Es liegt auf der Hand, dass der Vorstoß, Auffanglager in Nordafrika zu errichten, nicht der Aufnahme von Schutzsuchenden in Europa dient, sondern deren Abwehr. Denn die Aufnahmebereitschaft in Europa dürfte kaum gesteigert werden durch die Auslagerung von Asylverfahren. Bereits heute warten weltweit tausende von UNHCR anerkannte Flüchtlinge auf einen Resettlement-Platz – ohne Aussicht auf Aufnahme.

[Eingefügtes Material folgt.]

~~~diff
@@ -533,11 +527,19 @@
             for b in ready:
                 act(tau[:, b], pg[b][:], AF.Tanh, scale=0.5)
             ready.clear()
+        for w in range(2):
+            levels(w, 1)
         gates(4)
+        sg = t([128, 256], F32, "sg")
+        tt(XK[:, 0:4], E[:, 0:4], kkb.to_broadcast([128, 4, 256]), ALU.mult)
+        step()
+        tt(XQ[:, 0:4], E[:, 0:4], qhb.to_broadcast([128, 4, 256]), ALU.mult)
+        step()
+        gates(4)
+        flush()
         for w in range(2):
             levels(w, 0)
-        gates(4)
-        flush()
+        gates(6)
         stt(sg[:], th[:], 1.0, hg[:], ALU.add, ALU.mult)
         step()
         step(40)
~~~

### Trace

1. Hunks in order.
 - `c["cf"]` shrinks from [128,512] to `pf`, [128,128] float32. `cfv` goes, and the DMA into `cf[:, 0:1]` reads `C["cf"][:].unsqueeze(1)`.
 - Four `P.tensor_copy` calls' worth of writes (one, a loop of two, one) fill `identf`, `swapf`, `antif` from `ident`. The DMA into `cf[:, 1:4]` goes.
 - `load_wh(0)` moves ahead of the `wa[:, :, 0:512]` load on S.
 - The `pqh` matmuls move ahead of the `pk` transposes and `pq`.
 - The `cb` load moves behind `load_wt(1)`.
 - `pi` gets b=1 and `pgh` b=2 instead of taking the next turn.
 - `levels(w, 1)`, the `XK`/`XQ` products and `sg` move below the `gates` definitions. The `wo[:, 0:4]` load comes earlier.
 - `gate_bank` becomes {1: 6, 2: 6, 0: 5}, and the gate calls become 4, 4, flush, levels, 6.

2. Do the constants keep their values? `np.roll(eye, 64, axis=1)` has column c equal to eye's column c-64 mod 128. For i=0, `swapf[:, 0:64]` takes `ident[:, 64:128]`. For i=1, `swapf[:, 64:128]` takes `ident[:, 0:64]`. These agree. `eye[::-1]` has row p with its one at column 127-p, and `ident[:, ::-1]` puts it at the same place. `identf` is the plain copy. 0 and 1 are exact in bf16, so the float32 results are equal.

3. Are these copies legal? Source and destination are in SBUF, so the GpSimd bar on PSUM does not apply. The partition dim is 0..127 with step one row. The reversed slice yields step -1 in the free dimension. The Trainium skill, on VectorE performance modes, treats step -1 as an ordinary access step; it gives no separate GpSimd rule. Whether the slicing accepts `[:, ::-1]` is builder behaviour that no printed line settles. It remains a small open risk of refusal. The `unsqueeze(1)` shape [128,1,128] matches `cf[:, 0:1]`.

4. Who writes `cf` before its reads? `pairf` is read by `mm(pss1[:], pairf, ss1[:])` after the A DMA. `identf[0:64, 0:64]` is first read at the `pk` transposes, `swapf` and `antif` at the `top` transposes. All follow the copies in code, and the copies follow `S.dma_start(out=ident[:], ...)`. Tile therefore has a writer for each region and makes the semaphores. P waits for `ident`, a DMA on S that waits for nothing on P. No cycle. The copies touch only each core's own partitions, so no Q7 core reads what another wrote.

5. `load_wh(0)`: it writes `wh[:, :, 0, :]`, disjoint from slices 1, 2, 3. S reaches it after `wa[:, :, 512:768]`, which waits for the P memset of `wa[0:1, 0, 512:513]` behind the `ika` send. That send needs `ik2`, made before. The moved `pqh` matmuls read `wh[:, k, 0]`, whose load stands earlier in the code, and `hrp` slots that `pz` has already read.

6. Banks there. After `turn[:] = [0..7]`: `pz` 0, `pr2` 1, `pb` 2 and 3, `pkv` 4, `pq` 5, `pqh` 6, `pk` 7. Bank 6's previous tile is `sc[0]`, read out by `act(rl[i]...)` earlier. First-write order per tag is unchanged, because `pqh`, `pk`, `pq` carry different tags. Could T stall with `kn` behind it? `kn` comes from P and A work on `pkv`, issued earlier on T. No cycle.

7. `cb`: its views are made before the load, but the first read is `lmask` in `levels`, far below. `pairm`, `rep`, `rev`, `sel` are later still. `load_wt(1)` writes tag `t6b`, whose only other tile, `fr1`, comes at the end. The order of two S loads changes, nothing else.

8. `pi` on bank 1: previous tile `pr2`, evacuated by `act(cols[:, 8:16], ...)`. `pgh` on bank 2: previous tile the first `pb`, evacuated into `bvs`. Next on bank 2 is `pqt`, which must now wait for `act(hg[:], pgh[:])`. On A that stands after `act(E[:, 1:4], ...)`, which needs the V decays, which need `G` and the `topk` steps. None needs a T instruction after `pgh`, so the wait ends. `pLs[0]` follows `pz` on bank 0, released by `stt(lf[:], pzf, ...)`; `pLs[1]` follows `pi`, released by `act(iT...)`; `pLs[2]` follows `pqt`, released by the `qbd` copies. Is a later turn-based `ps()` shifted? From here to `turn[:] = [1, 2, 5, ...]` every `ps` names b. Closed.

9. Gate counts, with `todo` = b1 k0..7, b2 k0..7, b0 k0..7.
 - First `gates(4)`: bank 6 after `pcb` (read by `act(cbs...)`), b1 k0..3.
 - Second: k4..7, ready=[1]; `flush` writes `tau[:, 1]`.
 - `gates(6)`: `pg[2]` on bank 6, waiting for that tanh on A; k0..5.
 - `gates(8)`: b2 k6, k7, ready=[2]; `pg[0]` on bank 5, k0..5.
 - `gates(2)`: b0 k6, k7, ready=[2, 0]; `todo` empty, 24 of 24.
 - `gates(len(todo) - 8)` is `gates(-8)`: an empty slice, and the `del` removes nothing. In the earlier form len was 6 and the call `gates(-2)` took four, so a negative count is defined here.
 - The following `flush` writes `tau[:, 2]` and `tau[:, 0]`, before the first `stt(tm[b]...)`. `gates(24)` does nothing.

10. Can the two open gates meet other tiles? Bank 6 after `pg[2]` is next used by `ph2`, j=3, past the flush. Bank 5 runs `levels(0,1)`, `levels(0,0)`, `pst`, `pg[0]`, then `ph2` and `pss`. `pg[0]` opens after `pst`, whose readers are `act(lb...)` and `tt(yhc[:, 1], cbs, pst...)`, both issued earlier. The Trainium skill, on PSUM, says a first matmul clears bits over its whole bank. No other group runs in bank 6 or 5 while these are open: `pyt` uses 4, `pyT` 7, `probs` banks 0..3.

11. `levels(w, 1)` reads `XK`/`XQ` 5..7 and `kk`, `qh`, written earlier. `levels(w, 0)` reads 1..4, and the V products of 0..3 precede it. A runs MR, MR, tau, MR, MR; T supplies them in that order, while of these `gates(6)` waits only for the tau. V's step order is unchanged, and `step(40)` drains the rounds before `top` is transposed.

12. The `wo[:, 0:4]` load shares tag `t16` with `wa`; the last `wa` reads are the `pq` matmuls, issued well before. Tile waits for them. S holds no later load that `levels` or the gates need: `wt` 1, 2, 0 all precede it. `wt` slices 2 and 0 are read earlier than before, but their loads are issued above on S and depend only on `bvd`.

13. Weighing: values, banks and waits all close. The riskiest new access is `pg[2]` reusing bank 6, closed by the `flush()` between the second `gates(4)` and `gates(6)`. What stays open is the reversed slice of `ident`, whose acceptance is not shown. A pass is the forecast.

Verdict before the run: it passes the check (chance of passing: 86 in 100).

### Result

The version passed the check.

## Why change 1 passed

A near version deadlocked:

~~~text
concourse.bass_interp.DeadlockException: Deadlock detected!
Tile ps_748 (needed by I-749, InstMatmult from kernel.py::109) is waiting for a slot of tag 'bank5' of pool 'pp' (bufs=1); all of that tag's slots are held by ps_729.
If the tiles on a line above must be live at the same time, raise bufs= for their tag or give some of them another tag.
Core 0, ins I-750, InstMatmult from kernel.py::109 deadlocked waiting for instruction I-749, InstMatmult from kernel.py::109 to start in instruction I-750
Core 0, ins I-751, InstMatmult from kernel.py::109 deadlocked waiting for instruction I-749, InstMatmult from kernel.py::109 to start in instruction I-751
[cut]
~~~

Die EU setzt auf eine Neuauflage alter Politiken der Externalisierung von Grenzkontrollen. Aus menschenrechtlicher Sicht ist klar: Die als „Gatekeeper“ von der EU bestimmten, teilweise autokratischen Staaten, können nicht legitime Partner einer humanen Flucht- und Migrationspolitik sein. Die politischen Antworten auf die Krise des europäischen Grenzregimes und die Flucht- und Migrationsbewegungen werden ausgelagert – auf menschenrechtlich hochproblematisches Terrain. Flüchtlinge und MigrantInnen sollen in Herkunfts- und Transitregionen festgesetzt werden, in denen ihre Grundrechte missachtet werden. Menschenrechtsverletzungen, die aus der europäischen Wahrnehmung verbannt werden sollen.

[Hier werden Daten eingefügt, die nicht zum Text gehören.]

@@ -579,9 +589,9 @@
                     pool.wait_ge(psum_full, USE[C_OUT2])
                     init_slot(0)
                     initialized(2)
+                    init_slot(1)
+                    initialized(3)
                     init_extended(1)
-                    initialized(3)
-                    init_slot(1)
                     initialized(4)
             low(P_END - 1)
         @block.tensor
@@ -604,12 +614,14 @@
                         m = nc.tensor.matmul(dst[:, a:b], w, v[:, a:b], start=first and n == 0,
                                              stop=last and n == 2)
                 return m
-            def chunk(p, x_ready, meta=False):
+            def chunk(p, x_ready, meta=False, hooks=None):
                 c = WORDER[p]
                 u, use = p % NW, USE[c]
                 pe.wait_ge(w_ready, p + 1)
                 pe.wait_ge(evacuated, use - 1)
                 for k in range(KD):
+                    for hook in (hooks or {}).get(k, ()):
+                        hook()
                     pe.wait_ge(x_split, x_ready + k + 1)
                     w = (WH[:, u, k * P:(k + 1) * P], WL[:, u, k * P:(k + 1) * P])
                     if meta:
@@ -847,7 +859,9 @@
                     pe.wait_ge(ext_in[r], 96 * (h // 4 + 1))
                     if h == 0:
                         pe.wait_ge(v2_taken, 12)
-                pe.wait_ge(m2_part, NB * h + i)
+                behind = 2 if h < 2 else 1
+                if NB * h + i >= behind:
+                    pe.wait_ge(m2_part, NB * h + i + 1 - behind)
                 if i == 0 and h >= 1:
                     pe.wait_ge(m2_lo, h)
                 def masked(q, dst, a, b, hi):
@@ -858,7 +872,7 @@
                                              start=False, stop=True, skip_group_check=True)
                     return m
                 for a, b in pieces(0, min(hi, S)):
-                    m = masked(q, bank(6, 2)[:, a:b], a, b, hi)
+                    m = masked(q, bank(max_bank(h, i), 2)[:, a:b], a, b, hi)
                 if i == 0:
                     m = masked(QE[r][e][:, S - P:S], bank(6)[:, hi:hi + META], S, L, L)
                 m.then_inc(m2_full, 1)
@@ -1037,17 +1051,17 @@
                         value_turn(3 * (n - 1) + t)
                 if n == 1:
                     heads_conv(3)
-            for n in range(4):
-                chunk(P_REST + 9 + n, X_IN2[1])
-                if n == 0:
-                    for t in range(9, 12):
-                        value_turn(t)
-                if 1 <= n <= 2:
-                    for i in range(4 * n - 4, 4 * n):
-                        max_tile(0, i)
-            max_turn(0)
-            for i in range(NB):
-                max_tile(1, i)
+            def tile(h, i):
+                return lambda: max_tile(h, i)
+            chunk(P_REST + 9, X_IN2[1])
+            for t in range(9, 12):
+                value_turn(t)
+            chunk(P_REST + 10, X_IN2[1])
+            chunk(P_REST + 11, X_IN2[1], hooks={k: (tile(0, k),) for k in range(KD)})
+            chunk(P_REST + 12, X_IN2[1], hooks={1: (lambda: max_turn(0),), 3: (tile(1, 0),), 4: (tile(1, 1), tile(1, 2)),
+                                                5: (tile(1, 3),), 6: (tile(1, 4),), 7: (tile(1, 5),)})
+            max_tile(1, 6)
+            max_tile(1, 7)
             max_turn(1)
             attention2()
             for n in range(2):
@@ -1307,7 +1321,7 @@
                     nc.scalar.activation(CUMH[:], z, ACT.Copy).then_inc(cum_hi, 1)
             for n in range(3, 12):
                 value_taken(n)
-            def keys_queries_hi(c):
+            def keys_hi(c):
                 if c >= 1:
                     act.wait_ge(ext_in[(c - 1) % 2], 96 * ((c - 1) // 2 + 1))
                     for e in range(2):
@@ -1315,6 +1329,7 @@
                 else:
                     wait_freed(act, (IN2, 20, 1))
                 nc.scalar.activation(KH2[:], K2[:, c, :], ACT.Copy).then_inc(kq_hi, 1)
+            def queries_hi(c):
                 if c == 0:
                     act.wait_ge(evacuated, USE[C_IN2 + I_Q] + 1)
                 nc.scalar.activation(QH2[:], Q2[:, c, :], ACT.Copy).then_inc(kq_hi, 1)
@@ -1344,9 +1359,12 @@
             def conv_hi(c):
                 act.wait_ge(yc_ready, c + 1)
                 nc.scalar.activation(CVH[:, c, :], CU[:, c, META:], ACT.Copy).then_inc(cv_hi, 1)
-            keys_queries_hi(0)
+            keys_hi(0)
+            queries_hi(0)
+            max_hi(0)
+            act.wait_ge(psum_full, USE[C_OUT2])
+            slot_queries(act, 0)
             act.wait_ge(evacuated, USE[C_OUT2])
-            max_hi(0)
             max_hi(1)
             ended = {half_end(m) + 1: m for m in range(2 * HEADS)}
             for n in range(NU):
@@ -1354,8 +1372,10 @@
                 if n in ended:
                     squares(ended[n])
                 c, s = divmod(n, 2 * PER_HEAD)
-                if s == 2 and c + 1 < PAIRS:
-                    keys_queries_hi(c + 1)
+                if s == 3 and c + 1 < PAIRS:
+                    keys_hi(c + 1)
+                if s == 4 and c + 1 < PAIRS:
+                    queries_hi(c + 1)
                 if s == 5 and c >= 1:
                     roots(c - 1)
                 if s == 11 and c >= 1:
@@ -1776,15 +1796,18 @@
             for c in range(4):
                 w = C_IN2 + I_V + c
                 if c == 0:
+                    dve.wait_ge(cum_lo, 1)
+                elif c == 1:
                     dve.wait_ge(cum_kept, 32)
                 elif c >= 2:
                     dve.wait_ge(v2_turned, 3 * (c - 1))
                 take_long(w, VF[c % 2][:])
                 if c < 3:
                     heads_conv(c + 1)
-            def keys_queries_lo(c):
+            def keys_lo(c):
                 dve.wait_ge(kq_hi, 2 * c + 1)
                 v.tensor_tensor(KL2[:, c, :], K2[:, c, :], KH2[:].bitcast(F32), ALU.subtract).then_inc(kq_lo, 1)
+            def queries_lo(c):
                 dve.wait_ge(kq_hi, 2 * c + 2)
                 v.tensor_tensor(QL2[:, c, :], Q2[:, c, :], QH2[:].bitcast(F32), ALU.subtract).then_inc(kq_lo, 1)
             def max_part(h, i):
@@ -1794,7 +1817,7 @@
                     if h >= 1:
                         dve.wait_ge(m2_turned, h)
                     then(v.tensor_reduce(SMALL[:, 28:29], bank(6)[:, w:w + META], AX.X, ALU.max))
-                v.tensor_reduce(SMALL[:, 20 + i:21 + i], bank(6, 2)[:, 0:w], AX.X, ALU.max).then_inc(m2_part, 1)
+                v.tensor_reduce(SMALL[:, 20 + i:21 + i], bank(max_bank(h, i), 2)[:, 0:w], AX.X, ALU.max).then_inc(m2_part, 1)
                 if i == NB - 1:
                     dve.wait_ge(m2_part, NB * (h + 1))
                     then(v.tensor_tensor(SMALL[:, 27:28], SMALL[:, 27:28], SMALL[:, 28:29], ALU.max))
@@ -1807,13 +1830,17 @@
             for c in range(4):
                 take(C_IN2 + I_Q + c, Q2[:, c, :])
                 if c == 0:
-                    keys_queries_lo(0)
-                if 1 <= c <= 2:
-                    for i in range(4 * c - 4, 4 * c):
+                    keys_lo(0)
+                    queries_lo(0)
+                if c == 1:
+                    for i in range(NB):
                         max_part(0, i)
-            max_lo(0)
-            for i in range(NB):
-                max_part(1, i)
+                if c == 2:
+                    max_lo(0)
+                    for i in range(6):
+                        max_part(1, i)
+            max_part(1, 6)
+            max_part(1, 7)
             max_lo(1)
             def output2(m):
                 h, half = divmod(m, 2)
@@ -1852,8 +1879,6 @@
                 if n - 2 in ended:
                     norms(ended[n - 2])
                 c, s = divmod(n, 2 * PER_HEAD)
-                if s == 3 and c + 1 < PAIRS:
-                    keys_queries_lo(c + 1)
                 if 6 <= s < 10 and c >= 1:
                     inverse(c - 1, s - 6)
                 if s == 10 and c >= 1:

Tatsächlich scheint die Reichweite europäischer Medien san den Küsten der südlichen Anrainerstaaten zu enden: Während Bilder von Bootskatastrophen seit der Katastrophe vor Lampedusa im Oktober 2013 in die europäische Öffentlichkeit dringen und immer wieder massive Kritik an Europas Abschottungspolitik provoziert haben, bleiben die Toten in der Ténéré-Wüste und auf den Routen durch die Sahara weitestgehend unerwähnt – und die Kontrollarchitektur jenseits des Mittelmeers unbeachtet.

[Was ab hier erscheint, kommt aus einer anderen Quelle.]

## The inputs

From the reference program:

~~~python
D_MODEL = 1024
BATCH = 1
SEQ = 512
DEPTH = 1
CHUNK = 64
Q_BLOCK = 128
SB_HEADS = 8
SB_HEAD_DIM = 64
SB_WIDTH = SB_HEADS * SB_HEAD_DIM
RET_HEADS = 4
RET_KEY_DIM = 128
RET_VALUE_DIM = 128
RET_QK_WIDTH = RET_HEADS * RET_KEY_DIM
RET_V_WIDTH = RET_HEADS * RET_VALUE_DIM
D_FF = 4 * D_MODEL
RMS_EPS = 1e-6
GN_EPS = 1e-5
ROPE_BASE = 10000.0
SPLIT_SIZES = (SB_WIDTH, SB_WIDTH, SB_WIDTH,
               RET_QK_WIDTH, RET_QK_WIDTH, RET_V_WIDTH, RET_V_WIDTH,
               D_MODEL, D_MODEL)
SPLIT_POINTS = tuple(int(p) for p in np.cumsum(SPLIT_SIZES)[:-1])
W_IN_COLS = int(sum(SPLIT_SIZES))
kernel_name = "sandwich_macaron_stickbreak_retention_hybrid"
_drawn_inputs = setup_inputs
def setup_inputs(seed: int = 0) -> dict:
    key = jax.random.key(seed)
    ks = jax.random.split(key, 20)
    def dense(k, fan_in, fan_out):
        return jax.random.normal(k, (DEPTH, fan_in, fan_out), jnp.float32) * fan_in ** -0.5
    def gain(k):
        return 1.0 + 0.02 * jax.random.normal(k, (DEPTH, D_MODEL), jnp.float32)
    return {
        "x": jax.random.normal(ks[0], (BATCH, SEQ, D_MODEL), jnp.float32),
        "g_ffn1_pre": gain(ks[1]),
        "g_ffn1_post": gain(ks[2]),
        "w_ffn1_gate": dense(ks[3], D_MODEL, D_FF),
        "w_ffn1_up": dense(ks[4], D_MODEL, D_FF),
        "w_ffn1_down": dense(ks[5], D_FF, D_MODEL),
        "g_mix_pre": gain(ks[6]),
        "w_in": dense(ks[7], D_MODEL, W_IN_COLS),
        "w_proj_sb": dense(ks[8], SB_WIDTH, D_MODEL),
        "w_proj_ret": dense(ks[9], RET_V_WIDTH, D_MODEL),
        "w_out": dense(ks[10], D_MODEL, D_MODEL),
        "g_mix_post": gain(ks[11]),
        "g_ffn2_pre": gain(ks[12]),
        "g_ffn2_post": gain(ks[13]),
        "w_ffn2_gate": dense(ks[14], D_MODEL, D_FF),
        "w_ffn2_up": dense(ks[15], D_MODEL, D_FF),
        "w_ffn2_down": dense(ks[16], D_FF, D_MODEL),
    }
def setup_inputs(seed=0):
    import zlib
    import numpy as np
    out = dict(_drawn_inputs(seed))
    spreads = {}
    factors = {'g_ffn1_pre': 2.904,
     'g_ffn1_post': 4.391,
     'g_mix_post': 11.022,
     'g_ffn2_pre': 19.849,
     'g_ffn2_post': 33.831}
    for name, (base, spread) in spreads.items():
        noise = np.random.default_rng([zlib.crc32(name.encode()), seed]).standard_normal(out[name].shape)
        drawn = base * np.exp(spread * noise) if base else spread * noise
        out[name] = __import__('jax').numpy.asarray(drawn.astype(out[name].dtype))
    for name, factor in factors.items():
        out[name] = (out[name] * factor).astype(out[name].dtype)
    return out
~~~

Mit ihrer Politik der Auslagerung von Grenzkontrollen verfolgt die EU eine fatale Strategie des Unsichtbarmachens von Schutzsuchenden und nimmt weitere Tote in Kauf. Doch Flüchtlinge und MigrantInnen lassen sich nicht durch Transitlager, Zäune oder technisch versierte Kontrollinstrumente aufhalten – sie wählen gefährlichere Routen, begeben sich auf riskantere Odysseen. Nur die Öffnung gefahrenfreier Wege kann verhindern, dass Europa zur Handlangerin schwerer Menschenrechtsverletzungen vor ihren Toren wird.